2. Re: agio--Chown's hypothetical example of the Tudor citizen explains how the mint manipulated the agio (defined, as I see it, as [mint price minus non-monetary value of silver]) to incentivize holders of finer coins to bring them to the mint. By steadily raising the mint price, each stage of the debasement provided an ever increasing agio.
Merchants needed some kind of MOE. Why spend finer coins by tale when one could exchange the silver content for a larger number of new, debased coins? Merchants gained, and the king gained even more; peasants w/o a store of silver to exchange and aristocrats on nominally fixed incomes were the losers due to inflation.
3. Should the prince increase his % seigniorage (the amount he filches), then... no one would go to the mint anymore
But in fact they did continue to go to the mint! Chown, citing JD Gould's figures, shows that despite the ever widening gap between the mint equivalent and the mint price, the mint's output was positive during each round of coinage during the debasement:
Coinage Date Silver mint output Seigniorage
(face val, pounds) (% of mint equivalent)
Henry VIII
3rd coinage May 1542 52,927 16.6
4th Apr 44 149,287 18.1
5th Apr 45 440,213 41.7
6th Apr 46 451,811 61.1
Edward VI
1st Apr 47 397,572 55.5
2nd Jan 49 401,072 55.5
3rd Apr 49 52.8
4th Jul 50 102,272 52.8
Dec 50 52.8
5th Apr 51 252,955 58.3
[Ok, that was a format fail. But you can see the silver mint output in the 3rd column, starting with "52,927"]
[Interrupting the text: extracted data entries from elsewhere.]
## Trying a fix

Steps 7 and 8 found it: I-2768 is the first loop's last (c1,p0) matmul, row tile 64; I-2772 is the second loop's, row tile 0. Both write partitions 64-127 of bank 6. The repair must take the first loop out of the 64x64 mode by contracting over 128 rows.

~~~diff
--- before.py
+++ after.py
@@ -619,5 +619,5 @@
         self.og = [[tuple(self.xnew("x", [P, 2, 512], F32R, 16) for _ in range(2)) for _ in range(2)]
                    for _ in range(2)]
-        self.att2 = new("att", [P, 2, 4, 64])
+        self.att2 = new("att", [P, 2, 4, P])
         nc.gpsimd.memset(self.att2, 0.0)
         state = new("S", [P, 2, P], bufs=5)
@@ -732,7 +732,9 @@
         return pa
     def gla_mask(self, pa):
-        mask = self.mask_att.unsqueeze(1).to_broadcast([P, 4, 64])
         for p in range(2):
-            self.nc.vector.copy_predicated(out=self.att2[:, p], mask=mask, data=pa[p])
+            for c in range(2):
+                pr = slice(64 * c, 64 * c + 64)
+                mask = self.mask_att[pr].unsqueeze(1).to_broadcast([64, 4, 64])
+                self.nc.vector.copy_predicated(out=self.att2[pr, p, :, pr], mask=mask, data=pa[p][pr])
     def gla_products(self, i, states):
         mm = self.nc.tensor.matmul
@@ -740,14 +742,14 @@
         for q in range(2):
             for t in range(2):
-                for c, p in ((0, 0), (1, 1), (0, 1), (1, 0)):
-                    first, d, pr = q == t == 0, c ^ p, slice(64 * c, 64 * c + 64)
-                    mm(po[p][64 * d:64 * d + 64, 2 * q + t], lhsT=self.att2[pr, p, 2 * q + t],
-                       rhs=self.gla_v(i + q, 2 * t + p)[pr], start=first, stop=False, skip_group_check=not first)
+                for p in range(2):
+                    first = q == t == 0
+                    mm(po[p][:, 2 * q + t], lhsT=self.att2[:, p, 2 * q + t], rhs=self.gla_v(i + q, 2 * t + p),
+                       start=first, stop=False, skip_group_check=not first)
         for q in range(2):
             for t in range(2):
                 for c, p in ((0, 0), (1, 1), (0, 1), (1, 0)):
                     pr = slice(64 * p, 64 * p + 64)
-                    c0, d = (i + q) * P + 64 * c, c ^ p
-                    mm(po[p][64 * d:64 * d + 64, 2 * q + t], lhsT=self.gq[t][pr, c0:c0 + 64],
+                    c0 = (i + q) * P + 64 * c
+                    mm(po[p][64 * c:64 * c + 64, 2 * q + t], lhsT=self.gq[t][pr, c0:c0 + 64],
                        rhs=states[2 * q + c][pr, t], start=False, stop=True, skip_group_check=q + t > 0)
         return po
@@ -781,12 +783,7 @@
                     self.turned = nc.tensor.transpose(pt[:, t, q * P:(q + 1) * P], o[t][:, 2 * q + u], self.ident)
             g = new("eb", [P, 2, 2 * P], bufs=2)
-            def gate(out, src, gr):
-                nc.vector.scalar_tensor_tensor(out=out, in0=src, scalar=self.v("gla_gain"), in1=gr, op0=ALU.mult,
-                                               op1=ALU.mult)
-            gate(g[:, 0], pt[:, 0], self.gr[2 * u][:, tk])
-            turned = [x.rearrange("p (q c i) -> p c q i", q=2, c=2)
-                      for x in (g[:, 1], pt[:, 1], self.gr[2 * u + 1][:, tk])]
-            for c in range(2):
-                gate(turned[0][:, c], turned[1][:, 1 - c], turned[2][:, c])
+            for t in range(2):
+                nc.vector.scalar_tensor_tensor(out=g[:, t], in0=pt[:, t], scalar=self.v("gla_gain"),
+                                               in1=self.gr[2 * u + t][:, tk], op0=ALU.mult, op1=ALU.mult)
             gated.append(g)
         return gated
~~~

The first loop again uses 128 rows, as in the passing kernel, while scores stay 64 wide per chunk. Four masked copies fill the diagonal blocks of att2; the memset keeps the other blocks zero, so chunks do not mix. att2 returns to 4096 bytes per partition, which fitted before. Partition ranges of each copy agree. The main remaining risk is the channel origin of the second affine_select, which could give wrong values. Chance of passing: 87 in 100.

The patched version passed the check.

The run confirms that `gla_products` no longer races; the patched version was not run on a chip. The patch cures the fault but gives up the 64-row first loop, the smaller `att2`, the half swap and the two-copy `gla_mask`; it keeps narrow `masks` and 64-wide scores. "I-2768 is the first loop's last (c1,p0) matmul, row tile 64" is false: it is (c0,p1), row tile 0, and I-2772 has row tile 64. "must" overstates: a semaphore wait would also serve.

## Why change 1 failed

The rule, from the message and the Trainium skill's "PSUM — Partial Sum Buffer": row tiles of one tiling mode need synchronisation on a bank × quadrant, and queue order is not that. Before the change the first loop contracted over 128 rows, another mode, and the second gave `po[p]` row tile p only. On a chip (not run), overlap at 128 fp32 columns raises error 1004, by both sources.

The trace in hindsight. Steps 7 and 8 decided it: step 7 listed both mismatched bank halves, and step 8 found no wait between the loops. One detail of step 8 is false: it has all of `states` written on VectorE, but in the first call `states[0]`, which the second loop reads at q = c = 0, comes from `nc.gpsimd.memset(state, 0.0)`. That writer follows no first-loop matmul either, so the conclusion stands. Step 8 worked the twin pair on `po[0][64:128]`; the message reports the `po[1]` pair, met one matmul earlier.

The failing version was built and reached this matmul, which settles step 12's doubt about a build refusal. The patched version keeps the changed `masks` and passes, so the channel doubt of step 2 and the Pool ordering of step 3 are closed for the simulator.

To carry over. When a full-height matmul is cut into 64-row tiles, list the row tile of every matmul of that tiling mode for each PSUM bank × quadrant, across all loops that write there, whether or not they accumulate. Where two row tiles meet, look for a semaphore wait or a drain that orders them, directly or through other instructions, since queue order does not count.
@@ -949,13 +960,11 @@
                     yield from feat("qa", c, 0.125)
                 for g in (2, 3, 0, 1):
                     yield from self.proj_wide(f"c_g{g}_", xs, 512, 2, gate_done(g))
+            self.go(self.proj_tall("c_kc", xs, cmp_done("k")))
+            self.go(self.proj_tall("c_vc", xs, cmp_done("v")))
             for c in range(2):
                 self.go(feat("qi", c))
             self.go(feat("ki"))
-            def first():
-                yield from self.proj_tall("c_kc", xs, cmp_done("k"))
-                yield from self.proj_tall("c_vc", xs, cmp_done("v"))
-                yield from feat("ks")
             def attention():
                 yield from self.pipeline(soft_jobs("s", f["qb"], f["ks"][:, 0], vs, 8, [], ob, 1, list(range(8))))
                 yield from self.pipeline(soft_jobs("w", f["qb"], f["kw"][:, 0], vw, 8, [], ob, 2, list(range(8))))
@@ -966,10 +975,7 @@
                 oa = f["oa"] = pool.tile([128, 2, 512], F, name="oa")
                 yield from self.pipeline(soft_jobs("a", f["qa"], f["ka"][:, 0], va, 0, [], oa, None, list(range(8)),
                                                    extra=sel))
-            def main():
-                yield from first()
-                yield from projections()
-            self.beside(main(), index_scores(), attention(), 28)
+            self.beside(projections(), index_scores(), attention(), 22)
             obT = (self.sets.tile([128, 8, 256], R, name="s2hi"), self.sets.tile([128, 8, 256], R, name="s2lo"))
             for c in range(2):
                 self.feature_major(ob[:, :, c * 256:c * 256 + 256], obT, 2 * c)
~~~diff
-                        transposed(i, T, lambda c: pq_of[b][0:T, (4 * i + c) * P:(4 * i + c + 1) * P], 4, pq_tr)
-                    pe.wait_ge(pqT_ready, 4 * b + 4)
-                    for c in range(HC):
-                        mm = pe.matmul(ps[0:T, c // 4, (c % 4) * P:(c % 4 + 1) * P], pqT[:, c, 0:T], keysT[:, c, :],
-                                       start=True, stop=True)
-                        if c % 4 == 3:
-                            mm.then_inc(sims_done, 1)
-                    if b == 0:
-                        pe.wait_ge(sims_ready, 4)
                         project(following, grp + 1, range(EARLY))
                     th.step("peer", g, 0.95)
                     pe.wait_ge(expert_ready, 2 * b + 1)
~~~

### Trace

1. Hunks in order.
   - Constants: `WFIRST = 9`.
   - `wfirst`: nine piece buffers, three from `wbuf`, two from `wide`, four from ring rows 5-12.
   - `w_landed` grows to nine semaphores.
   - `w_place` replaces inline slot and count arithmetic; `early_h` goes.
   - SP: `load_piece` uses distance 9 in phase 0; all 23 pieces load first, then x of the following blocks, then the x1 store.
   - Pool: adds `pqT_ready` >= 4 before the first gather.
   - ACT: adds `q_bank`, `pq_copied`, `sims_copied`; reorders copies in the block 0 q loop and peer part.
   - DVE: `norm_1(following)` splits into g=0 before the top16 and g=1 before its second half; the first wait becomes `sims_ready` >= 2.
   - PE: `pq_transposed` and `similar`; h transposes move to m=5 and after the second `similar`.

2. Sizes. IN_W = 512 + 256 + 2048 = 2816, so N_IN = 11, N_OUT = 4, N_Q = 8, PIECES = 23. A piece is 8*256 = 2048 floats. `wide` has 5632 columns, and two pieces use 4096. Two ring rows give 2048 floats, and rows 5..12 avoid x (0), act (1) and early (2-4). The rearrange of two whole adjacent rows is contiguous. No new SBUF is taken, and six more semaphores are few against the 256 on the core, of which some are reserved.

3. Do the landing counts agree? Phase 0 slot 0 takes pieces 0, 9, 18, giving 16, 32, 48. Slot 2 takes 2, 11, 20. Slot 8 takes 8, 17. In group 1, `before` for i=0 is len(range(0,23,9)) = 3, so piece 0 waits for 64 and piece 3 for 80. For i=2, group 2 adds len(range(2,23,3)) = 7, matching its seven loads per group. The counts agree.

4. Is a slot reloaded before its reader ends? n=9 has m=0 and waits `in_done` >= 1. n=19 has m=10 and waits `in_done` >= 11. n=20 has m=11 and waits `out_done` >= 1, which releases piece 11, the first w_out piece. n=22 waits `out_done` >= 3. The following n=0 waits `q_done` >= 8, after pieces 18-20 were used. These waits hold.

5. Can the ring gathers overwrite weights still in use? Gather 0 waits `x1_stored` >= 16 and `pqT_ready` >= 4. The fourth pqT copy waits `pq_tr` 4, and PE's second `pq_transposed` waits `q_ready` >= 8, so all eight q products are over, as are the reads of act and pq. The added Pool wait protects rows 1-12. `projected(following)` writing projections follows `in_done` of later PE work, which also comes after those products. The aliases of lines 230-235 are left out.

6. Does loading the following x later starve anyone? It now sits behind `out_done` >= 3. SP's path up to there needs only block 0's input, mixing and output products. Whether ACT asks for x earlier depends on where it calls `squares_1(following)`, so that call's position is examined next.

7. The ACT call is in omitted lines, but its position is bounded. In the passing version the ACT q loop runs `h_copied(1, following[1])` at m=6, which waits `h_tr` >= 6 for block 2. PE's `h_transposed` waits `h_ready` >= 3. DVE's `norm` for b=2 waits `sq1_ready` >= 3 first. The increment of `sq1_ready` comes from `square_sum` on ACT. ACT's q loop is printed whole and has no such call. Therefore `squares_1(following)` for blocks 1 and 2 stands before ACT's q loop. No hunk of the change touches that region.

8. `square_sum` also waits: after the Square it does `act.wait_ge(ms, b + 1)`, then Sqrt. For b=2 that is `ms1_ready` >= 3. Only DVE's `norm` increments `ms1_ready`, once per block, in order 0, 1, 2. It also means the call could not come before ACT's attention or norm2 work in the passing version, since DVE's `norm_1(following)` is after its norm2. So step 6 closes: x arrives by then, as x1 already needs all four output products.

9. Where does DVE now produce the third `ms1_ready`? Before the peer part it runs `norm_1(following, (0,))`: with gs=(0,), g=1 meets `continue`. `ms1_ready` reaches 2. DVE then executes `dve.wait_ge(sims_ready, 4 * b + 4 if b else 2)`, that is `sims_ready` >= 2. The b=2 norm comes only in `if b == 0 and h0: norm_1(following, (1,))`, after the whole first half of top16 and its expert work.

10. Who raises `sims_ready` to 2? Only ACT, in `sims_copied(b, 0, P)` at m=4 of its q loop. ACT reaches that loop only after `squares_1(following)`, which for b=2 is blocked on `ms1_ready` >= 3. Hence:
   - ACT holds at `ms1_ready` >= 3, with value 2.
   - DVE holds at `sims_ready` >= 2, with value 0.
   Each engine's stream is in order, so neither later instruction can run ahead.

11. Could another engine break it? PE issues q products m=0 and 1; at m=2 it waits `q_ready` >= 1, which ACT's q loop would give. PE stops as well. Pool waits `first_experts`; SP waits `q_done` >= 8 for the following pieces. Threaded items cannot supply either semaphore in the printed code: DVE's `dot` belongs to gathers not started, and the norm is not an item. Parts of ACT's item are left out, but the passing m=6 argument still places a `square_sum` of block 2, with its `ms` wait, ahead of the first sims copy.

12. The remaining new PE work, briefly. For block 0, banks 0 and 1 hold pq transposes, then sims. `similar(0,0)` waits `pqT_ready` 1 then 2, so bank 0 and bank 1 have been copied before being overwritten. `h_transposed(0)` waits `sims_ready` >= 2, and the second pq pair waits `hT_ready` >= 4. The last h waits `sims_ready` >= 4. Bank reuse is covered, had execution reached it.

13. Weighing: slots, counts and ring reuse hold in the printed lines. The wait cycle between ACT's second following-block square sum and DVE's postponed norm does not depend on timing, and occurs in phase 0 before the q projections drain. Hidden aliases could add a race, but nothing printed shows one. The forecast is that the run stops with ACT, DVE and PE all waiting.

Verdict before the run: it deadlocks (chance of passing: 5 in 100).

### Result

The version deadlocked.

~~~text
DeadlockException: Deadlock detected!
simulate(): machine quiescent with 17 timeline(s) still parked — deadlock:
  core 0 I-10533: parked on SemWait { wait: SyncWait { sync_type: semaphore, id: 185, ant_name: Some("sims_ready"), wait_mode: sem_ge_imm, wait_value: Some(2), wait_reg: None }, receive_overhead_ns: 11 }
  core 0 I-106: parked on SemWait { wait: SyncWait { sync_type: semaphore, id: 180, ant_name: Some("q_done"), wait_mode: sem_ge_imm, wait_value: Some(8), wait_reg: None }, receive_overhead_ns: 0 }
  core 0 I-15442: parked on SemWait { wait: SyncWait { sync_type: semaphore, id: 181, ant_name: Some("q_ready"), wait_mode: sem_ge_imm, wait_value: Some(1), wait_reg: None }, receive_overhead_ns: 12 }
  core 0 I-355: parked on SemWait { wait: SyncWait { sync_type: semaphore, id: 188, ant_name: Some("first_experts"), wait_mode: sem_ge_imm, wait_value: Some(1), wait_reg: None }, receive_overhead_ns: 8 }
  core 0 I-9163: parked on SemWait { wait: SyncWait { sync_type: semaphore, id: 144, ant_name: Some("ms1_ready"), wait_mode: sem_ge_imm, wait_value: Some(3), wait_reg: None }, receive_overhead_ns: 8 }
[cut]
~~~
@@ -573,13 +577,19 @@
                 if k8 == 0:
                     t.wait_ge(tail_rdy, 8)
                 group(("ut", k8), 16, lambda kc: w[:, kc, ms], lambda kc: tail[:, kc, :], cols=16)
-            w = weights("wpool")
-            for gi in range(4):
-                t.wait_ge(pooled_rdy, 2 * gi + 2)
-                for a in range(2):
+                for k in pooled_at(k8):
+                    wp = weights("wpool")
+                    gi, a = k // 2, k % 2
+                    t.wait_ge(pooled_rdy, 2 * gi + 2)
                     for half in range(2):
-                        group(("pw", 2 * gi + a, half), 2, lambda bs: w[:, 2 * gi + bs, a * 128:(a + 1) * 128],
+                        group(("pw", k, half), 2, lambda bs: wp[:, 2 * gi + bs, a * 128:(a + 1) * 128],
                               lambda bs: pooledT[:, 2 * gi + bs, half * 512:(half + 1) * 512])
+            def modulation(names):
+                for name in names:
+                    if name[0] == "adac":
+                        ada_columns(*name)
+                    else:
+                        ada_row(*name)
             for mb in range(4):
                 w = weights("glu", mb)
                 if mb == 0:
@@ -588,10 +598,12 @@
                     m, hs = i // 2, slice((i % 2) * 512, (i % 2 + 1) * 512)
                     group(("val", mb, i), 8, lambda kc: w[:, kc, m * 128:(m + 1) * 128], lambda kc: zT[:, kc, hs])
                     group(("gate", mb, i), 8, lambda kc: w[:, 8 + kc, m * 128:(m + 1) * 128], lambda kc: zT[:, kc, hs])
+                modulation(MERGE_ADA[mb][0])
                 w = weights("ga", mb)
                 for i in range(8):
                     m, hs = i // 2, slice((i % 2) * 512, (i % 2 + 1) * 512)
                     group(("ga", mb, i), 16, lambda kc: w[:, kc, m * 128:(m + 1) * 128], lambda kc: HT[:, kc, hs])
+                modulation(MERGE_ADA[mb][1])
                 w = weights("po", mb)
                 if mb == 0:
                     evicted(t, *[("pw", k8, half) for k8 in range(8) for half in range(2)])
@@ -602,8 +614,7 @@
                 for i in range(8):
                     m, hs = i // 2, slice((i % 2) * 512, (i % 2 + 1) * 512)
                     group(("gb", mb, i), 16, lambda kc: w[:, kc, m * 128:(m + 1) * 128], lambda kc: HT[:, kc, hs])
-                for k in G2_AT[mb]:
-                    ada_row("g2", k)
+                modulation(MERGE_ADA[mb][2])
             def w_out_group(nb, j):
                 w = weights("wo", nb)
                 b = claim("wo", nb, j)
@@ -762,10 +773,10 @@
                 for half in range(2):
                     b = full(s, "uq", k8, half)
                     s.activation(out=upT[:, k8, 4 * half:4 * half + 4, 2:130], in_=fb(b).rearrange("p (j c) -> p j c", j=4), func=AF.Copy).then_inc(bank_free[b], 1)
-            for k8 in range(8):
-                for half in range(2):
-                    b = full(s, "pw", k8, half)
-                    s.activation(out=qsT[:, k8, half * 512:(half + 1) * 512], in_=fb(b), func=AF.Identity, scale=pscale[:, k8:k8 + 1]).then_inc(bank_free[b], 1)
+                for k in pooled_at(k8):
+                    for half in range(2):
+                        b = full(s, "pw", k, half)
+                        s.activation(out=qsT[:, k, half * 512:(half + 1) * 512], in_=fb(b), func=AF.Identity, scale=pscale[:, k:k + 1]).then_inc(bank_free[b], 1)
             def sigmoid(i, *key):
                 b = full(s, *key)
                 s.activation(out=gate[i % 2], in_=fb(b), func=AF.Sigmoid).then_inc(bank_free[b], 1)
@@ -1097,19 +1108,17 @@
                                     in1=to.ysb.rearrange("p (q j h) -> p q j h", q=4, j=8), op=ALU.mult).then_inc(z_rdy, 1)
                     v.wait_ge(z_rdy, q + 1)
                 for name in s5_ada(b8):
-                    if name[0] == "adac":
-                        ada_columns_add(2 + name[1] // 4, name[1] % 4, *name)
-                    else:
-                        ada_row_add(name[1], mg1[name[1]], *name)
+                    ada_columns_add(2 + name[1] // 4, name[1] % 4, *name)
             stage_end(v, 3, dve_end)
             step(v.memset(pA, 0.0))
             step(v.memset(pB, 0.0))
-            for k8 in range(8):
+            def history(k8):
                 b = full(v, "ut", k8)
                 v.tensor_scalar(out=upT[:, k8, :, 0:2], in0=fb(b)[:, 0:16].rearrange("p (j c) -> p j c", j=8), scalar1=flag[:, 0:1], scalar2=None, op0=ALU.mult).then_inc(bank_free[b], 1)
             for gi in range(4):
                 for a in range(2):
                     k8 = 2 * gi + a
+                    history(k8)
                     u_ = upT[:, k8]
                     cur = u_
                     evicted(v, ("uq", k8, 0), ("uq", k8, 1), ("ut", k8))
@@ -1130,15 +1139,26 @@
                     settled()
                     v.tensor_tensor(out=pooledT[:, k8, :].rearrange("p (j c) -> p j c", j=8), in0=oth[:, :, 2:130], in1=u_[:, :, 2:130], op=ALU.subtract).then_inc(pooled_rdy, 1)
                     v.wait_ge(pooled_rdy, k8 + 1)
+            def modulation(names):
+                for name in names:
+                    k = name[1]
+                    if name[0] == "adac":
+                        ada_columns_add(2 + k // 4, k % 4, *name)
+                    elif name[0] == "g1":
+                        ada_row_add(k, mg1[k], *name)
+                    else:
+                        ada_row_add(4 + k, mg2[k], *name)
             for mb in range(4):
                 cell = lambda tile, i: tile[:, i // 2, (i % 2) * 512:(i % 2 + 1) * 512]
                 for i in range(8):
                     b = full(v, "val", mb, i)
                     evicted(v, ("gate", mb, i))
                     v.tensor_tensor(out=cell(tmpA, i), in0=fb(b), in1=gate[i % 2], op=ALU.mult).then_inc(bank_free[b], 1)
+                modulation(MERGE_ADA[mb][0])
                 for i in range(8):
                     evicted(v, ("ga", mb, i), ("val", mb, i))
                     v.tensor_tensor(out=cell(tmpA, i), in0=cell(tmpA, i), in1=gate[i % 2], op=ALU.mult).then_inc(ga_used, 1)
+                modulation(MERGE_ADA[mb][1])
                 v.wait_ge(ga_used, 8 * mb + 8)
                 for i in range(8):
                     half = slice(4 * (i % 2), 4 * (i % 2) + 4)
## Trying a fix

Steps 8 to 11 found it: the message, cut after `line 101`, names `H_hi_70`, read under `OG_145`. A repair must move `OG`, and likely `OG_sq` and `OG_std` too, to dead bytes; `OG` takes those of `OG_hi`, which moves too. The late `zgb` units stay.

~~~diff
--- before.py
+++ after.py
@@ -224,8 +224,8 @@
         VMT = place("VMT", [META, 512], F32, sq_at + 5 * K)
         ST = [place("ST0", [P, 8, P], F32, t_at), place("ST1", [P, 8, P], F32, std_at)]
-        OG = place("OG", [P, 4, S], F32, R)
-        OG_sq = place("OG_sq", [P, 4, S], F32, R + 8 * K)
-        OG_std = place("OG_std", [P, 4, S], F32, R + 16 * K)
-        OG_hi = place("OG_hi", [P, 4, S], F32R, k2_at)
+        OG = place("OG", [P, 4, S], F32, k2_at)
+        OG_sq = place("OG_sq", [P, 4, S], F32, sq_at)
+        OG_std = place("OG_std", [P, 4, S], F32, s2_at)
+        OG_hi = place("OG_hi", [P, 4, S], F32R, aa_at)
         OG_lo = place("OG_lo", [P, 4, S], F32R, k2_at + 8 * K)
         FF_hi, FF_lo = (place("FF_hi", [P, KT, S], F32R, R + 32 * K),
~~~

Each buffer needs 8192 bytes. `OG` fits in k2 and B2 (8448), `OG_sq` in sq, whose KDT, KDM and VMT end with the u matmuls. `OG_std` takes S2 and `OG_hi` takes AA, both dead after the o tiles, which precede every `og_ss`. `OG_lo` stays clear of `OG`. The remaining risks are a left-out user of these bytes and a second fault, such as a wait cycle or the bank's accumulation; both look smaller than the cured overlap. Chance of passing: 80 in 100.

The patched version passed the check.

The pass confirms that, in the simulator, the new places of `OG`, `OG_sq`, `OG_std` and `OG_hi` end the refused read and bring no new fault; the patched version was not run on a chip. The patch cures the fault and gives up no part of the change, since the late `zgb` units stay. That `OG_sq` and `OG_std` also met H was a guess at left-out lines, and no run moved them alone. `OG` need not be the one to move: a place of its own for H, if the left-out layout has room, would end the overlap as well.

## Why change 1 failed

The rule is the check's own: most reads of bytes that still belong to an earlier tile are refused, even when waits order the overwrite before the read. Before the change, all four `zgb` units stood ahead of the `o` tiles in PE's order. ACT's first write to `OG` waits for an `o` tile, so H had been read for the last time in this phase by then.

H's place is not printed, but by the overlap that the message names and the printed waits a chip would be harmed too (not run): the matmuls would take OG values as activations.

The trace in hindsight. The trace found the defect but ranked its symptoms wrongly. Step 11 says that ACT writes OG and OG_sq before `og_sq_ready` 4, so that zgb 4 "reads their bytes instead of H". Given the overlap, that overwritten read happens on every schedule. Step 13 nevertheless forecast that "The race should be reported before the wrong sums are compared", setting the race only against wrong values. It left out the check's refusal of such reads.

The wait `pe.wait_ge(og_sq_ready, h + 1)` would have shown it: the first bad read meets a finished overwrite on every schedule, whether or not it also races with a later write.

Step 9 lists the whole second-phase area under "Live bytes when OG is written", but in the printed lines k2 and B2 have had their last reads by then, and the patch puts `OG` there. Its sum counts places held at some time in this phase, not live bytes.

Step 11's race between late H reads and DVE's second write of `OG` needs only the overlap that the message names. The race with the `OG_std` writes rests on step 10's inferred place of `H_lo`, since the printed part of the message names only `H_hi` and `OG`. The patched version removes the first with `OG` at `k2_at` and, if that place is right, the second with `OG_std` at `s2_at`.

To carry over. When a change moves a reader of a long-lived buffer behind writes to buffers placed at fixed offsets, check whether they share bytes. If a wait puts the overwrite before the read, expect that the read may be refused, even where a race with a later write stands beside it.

DeleteThe figures for gold tell a similar story, although the gold coinage wasn't debased nearly as much (probably since merchants who made transactions in gold had strong incentive not to transact by tale).
You can refer to Munro's table to see how the mint price was raised steadily to give a better deal, i.e. increase the agio. If monarchical profit were simply a result of increased throughput, the mint price would have risen in tandem with the mint equivalent, and seigniorage would have held constant at around 2-3%. That doesn't seem to have happened; the gap between the two steadily rose, with the king adding to his store of silver (to pay for the wars).
Estimates of the tax revenue gained from the Great Debasement (well over 1 million pounds; Munro, 454) make it clear that increased throughput alone couldn't have been the source of the crown's profits. Between 1542 and 1551, the mint produced around 3.6 million (face value) in gold and silver coins (Chown, 58). If the mint had kept seigniorage constant at 2-3%, the maximum profit could only have been around 100,000 pounds. The gap can only be explained by monarchical theft.
(Re: old coins--page 437, note 27 of Munro states that old coins were demonetized and had to be surrendered to the mint. But of course, no one would spend them by tale, anyway.)
Again, I'm sorry for badgering you on this issue. It's just that I can't understand your thought process on this one (a rare occurrence, to be sure).